10) The sample has about 60% of college educated people. It would be interesting to see a discussion of how it might have affected the study results.
She recognizes that the sample might be misleading, but fails to recognize that the main reason for this is that it is restricted to people who chose to never use the products in question. Instead, she only notices the deck-chairs level detail about them not representing that irrelevant subpopulation very well.
11) Discussion section, ‘It is worth noting that although participants were non-users of tobacco (who had not smoked more than 100 cigarettes or used smokeless tobacco more than 20 times in their lifetime), over 8% reported trying alternative tobacco products and over 4% were current (past month) users.’ It is not clear what do the current users consume.

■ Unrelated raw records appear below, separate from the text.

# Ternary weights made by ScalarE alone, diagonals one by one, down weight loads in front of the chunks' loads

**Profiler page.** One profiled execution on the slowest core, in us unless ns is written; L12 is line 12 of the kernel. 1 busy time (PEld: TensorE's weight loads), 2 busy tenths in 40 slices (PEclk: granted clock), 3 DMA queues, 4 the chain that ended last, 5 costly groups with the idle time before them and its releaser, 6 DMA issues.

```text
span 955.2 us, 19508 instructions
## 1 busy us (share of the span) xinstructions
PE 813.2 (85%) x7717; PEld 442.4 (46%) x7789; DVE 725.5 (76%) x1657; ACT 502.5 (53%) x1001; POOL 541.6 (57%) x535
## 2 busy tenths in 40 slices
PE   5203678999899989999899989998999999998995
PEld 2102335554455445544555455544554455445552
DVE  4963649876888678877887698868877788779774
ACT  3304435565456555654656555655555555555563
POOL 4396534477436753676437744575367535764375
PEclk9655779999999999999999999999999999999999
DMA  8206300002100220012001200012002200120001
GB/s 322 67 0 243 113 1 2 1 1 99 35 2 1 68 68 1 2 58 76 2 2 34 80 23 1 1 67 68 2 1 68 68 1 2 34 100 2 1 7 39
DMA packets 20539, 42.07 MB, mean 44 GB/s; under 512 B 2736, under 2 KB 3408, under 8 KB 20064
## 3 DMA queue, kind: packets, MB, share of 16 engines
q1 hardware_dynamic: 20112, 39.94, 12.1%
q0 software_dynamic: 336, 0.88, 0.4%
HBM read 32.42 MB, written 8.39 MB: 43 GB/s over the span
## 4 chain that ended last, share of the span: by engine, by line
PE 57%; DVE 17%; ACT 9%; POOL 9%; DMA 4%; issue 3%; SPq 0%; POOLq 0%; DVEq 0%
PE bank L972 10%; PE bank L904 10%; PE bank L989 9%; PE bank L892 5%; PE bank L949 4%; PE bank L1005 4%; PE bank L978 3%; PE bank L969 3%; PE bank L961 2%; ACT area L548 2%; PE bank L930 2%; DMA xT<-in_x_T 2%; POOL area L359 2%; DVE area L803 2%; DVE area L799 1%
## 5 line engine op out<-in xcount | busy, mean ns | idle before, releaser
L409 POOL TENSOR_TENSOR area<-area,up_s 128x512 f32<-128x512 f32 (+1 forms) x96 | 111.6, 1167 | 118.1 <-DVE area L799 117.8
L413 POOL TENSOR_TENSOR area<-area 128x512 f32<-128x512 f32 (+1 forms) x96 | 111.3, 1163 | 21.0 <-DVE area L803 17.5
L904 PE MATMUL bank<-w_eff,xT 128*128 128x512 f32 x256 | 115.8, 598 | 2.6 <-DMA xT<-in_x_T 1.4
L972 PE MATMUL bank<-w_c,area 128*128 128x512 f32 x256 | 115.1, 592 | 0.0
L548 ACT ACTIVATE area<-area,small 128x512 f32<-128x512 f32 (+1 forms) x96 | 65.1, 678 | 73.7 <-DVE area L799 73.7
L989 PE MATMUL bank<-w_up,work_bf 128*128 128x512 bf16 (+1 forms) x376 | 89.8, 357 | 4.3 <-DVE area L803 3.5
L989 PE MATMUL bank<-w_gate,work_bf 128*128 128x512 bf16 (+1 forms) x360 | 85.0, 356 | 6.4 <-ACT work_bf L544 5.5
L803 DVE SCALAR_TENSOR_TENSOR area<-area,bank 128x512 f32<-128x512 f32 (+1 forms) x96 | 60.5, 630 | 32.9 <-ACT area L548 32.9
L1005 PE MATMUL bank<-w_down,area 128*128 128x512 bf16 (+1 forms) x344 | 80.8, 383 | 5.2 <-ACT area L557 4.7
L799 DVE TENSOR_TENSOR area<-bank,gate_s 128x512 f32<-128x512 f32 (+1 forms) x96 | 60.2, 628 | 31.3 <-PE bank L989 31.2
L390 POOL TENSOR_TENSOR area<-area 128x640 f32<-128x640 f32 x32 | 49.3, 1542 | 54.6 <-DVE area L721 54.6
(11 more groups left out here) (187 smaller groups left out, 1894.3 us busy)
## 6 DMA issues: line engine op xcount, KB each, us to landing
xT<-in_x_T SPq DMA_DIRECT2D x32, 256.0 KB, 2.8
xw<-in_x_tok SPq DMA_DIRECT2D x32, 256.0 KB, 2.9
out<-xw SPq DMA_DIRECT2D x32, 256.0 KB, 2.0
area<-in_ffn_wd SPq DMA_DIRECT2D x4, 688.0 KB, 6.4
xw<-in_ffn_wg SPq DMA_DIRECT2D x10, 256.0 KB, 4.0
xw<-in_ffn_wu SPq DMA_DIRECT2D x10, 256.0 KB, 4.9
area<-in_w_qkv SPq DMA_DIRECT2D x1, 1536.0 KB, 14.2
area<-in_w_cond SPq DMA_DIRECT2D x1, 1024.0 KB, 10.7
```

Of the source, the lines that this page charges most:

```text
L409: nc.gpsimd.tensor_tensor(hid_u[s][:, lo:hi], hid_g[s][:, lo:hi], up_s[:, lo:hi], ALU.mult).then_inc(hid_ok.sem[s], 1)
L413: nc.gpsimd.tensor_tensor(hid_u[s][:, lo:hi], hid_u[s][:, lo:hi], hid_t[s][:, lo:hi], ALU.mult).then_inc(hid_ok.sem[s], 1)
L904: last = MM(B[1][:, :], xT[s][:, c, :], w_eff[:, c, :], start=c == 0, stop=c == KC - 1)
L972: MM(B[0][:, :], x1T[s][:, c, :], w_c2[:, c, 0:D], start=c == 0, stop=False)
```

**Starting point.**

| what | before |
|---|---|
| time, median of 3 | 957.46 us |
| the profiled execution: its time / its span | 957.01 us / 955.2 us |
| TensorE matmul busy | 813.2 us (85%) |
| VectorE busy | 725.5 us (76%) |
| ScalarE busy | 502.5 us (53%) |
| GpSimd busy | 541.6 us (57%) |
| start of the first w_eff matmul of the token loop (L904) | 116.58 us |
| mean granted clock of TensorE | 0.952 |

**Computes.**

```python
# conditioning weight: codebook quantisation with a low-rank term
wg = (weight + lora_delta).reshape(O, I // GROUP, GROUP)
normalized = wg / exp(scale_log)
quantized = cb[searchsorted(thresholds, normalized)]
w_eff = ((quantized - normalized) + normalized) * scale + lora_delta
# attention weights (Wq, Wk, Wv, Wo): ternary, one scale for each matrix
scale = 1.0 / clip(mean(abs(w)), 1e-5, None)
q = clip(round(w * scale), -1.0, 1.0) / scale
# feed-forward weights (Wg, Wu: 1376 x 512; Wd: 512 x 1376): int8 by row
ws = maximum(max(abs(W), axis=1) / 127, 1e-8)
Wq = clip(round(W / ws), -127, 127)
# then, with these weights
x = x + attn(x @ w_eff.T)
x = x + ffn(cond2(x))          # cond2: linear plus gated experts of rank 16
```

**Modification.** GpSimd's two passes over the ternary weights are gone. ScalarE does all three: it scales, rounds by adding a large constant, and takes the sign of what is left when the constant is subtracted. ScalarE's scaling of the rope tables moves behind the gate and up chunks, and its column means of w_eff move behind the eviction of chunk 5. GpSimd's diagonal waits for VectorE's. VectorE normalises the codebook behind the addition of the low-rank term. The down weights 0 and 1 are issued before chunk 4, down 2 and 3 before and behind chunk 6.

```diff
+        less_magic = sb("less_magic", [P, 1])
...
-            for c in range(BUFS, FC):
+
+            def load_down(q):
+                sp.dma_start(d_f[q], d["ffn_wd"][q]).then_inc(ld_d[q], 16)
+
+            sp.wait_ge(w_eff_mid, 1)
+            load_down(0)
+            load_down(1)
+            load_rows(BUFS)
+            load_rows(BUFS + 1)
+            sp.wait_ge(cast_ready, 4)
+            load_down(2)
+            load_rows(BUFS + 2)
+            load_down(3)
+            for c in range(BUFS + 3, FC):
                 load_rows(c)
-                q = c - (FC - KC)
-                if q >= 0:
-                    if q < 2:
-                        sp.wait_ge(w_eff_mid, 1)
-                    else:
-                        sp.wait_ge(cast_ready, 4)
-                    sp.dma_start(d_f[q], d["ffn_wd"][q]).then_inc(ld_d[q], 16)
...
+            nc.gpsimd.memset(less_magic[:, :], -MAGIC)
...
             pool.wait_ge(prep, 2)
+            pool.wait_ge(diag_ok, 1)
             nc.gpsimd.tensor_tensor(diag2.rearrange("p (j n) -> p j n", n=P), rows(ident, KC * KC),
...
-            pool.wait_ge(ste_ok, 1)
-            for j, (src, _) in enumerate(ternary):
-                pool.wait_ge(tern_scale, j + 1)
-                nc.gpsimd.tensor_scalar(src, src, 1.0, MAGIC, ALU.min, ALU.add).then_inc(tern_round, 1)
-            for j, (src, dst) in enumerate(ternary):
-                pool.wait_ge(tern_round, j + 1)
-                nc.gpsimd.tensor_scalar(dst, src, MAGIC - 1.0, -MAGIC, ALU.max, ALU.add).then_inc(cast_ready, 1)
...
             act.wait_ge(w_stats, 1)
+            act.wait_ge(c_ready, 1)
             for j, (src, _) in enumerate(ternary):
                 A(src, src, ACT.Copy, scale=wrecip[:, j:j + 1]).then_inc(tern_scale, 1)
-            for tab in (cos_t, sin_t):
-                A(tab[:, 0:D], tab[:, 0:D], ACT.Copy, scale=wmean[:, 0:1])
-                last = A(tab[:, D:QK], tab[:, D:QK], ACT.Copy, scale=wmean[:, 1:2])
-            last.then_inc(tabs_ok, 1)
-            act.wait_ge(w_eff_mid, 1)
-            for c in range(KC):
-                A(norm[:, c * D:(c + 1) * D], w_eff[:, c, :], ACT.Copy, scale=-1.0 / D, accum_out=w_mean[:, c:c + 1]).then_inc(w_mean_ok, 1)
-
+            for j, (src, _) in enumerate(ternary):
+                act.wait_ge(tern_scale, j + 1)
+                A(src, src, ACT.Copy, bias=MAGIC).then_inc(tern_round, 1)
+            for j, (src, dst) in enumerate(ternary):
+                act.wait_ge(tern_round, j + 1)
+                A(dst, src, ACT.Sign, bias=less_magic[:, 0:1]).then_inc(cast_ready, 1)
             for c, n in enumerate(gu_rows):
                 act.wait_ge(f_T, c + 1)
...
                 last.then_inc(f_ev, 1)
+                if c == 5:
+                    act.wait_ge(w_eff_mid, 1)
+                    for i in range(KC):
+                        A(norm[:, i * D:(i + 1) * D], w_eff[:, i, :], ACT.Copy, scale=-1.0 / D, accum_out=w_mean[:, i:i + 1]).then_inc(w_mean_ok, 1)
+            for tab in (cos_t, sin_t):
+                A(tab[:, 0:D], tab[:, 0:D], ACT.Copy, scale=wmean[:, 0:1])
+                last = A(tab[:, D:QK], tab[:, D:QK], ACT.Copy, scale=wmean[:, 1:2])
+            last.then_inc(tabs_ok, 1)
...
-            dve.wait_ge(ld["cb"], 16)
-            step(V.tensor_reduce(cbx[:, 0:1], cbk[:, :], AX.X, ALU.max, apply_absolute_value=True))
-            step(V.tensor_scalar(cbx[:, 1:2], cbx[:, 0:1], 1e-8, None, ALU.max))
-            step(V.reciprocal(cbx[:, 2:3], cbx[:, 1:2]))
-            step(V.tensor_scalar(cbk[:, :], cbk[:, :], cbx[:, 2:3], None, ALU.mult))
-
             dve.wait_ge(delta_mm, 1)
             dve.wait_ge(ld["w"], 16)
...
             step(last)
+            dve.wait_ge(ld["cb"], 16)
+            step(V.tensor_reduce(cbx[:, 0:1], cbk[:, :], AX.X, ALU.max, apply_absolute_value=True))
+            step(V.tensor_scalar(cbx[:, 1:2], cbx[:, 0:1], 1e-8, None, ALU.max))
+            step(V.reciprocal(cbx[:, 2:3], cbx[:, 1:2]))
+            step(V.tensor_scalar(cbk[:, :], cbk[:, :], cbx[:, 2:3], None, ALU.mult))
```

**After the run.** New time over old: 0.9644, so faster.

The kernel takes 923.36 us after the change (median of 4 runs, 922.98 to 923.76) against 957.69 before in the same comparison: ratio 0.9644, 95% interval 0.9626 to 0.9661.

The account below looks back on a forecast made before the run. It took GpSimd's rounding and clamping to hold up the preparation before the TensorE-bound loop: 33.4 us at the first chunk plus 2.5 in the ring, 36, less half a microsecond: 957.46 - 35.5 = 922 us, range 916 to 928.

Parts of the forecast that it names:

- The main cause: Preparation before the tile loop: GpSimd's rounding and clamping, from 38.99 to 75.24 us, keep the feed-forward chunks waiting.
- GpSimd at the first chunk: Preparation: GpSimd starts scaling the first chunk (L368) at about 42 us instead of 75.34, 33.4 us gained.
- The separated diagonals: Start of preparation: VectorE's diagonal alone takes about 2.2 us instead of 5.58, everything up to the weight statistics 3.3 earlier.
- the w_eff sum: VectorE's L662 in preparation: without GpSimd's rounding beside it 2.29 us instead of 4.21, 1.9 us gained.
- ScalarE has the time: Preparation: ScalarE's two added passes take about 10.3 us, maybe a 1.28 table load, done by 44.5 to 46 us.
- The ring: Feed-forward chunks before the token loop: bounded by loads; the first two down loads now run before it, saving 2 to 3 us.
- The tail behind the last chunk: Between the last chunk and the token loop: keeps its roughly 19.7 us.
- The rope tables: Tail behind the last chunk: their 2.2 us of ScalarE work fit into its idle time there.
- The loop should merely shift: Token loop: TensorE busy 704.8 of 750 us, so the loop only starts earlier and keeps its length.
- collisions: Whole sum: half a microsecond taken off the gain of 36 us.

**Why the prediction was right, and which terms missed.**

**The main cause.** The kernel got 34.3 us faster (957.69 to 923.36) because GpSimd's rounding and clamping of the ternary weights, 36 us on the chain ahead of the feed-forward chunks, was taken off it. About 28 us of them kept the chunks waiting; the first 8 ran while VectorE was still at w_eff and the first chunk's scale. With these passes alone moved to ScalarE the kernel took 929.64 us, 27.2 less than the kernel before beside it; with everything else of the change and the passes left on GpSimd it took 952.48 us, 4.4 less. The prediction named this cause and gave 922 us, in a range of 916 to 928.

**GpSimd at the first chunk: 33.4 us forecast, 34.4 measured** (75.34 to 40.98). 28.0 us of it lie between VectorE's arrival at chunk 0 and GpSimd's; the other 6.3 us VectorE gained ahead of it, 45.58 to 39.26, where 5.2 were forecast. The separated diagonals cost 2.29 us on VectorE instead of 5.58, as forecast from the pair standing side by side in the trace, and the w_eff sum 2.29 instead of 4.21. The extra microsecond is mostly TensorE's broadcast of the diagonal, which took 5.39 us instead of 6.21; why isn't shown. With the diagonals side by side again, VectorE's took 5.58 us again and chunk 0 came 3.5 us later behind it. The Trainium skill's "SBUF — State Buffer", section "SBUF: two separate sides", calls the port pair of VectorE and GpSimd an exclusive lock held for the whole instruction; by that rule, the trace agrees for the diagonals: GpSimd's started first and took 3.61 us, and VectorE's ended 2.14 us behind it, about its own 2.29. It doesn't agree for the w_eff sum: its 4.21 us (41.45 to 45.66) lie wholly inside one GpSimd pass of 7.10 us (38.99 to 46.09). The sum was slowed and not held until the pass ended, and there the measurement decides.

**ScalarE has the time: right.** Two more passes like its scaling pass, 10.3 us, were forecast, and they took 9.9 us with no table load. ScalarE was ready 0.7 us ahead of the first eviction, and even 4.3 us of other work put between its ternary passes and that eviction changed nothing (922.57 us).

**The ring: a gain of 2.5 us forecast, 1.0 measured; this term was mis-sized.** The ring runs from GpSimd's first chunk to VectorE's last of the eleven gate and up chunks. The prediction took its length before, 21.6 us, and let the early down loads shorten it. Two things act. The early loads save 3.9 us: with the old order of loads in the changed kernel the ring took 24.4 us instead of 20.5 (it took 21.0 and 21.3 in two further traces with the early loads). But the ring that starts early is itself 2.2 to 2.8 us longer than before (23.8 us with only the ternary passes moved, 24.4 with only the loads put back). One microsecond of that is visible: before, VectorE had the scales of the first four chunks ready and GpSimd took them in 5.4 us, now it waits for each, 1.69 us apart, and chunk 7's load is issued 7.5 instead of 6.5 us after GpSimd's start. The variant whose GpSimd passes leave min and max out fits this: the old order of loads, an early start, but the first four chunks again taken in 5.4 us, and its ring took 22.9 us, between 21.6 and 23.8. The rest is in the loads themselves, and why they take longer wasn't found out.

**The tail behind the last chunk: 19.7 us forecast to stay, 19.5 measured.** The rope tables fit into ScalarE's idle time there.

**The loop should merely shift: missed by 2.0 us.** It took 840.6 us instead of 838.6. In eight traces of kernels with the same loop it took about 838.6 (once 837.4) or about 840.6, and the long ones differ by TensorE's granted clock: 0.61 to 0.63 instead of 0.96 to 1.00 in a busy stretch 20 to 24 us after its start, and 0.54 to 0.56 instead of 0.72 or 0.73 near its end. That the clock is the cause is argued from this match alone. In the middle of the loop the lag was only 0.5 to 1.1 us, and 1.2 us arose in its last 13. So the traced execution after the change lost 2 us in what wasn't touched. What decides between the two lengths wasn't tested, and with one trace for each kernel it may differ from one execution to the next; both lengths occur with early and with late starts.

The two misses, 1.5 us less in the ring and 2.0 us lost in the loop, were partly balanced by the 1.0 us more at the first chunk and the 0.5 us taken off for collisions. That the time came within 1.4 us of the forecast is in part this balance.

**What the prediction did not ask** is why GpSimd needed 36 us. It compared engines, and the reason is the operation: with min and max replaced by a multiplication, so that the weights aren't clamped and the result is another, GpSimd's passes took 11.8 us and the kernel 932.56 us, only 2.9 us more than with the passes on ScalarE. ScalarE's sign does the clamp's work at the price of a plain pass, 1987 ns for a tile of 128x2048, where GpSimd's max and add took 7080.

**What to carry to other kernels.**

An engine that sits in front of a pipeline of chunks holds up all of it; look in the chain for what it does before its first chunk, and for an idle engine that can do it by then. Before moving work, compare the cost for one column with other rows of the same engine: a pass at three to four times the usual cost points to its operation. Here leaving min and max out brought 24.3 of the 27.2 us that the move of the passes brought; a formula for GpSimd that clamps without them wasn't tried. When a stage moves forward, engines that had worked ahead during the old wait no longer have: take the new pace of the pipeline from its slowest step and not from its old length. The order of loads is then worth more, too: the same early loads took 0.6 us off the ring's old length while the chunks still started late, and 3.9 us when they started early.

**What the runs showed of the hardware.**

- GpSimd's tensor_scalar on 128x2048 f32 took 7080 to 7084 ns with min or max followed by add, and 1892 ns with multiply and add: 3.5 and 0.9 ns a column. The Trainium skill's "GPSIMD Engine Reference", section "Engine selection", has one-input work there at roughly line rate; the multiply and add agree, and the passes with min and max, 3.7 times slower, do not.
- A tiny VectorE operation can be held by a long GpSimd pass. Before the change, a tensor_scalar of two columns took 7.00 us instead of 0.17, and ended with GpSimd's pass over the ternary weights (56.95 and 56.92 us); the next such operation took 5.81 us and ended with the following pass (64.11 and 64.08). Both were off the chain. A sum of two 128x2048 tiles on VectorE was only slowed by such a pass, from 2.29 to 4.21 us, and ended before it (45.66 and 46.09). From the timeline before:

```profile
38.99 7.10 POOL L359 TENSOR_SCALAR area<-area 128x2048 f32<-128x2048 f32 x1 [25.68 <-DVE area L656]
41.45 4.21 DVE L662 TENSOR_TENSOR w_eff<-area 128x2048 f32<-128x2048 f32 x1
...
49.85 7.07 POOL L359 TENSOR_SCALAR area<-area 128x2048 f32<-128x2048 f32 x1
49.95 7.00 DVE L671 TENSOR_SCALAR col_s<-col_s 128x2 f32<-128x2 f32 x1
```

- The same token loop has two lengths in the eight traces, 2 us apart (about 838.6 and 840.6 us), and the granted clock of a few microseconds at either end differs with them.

That is actually a legitimate catch. I noticed this weirdness too, though I did not bother to even mention it, given how trivial it was compared to the real problems. Still, it further illustrates she was aware of the issue I just noted, and still did not find it to be a problem. It turns out that the answer to her question as asked is in the next sentence, so the authors just blew this off with reference to that. But this still does not add up after reading that next sentence and Sharapova did not follow-up.
And there we have it. The rest of what she had to say was even less consequential than what I quoted.
You might think that this was an extreme case. To summarize, what we saw here was: one reviewer not even assessing the content and just making his recommendation about whether to publish based on what he thought of the conclusions; the second doing basically the same in terms of her recommendation to publish; the second reviewer making some comments, unlike the first, but failing to note any of the real problems; the second reviewer demanding a change that actually made the paper substantially worse.
But this is not an extreme case. I would say, based on extensive experience with reviews in public health journals, that this comes in at about the 40th percentile for quality in public health journal reviews. Maybe it is as low as the 30th percentile. So it is worse than average, but it is far from being an outlier. For tobacco-related reviews in public health, it is the modal experience, and comes in at about the 60th percentile, maybe even 70th.
So, who is feeling good about the institution of journal peer-review?